大汉只觉得莫名的感到脊背蹿上一股凉意,不禁打了个寒颤:“你……你不怕露馅啊!”
“日生哥,真让你过一天郡守的日子,换你一条命,你换不换?”
瘦狗的言语在空荡荡的大厅里泛着回响,沉雷远遁,钱日生若有所思的望着角落的一具棺材,喃喃作答,他仿佛回答大汉,也仿佛自言自语:
“我今天就要当一回郡守,堂堂正正的出城!”
……
两人将假郡守的尸体放在一口空棺材里,严严实实的盖上,鬼鬼祟祟的刚忙碌好,就听门外有人隔着老远叫道:“大人,车备好了!”
大汉扭头注视着钱日生,只见对方沉静的,随即吹灭桌上的灯烛,打开门,迈了出去。
大雨倾盆,赵公干一路踩着水泡,殷勤的将伞和蓑衣递过来,大汉赶紧将门关好,随即一把接过蓑衣自己朝身上一披,然后顺势将他手上的灯笼也拿了过来。

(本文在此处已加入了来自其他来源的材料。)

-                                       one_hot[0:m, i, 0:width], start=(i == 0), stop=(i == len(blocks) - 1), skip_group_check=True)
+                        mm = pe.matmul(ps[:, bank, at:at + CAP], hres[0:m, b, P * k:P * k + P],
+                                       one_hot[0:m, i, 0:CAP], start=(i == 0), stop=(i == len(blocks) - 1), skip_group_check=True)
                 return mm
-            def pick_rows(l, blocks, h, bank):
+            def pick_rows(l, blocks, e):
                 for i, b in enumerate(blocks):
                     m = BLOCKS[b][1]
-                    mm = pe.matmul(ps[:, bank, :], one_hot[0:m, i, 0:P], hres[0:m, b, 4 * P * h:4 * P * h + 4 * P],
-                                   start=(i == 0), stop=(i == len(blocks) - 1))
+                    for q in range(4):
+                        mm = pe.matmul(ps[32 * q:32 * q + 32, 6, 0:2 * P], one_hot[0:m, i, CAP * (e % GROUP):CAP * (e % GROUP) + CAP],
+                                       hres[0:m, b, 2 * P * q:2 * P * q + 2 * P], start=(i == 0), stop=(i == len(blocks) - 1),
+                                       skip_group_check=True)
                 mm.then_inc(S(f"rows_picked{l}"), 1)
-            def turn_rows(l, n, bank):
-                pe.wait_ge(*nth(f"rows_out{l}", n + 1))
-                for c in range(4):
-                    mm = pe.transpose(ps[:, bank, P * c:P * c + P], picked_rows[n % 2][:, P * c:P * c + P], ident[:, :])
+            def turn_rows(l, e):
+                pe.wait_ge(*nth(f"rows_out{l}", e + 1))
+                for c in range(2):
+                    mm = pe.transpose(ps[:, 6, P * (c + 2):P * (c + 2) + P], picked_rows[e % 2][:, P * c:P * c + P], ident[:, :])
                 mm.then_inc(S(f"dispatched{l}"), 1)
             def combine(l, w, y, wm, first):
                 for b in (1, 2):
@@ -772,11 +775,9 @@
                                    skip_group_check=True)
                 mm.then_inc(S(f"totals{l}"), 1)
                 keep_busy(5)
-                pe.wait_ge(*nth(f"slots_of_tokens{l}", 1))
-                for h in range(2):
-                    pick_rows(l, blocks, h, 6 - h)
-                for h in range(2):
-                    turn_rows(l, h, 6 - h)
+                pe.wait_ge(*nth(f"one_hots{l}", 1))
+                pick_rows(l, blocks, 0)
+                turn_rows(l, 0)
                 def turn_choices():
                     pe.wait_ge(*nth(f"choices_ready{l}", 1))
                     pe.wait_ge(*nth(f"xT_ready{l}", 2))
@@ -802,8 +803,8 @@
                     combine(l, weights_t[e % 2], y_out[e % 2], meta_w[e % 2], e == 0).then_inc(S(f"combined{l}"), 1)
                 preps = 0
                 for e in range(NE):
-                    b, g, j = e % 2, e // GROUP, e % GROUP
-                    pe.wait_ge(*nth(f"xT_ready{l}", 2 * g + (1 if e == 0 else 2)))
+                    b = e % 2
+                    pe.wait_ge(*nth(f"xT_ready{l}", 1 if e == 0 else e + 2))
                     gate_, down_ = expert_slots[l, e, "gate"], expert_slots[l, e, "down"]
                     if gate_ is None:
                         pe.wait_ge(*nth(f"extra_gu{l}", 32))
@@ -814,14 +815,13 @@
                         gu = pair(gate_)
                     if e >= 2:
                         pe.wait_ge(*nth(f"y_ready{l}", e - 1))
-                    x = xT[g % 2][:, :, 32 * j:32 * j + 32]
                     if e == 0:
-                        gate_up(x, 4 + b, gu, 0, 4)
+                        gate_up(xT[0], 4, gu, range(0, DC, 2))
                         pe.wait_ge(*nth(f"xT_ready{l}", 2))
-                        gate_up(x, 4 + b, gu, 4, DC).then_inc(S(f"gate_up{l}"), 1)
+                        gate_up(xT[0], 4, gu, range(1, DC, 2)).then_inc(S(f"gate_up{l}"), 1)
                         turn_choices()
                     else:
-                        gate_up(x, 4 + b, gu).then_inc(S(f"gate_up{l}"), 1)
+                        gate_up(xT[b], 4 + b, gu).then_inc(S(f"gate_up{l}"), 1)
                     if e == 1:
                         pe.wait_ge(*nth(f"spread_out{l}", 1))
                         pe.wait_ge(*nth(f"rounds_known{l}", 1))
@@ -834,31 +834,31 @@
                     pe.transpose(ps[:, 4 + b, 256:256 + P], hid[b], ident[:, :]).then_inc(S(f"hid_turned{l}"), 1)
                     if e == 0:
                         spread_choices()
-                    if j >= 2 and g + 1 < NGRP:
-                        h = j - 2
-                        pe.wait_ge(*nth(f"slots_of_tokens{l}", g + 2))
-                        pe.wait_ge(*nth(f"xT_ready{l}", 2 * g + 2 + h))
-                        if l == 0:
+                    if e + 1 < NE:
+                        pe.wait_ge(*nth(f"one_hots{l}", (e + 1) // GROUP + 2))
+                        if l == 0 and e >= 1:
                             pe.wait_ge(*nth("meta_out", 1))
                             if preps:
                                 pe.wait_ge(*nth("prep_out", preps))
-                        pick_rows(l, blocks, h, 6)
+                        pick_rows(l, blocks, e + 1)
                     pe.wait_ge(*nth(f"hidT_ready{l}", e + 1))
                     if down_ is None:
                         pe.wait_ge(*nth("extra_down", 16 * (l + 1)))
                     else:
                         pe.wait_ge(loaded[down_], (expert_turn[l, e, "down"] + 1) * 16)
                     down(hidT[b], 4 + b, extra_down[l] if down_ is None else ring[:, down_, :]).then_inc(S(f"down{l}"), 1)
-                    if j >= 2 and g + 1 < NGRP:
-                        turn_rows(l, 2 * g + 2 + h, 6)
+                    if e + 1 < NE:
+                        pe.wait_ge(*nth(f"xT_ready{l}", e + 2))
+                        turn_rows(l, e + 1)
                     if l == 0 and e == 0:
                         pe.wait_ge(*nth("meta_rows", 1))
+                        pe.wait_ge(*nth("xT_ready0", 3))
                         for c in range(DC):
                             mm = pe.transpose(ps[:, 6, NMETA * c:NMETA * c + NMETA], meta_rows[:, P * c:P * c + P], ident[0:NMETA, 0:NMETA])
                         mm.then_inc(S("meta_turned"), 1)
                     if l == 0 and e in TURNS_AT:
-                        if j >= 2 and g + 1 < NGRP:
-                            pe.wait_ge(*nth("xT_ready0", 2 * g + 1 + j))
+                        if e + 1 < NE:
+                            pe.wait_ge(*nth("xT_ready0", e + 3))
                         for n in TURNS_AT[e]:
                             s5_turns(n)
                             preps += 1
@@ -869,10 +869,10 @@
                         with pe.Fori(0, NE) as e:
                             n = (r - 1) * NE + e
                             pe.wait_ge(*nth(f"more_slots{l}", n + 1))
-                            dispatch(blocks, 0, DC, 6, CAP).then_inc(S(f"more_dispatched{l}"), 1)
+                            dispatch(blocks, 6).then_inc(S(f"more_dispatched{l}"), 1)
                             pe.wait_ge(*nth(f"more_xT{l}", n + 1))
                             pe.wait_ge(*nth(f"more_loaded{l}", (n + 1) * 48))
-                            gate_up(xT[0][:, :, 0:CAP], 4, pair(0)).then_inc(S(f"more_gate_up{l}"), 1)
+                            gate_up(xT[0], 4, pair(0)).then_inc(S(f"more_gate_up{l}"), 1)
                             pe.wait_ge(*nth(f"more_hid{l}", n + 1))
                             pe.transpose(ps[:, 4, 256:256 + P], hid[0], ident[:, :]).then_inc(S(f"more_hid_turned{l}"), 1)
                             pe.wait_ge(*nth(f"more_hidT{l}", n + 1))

赵公干自知没趣的退在一旁,贺郡守谱大是通衙门上下都知道的,既然巴结不上就别硬往上凑了。
大汉刻意隔着钱日生,左手提灯,右手撑伞,一步步护着往门口走去。
郡衙门外马车横停,老杨头儿裹着蓑衣,正手持马鞭立在一旁静候。
钱日生最怕的反而是这个车夫,哪怕对视一眼他也觉得自己会露馅。
他低着头,怕被雨淋着似的,遮着脸就往车厢走去。老杨头刚要过来搀扶,那大汉一灯笼贴脸照来,只觉光亮刺目,耀眼生花,老杨头眼睛一眯,下意识的就避开。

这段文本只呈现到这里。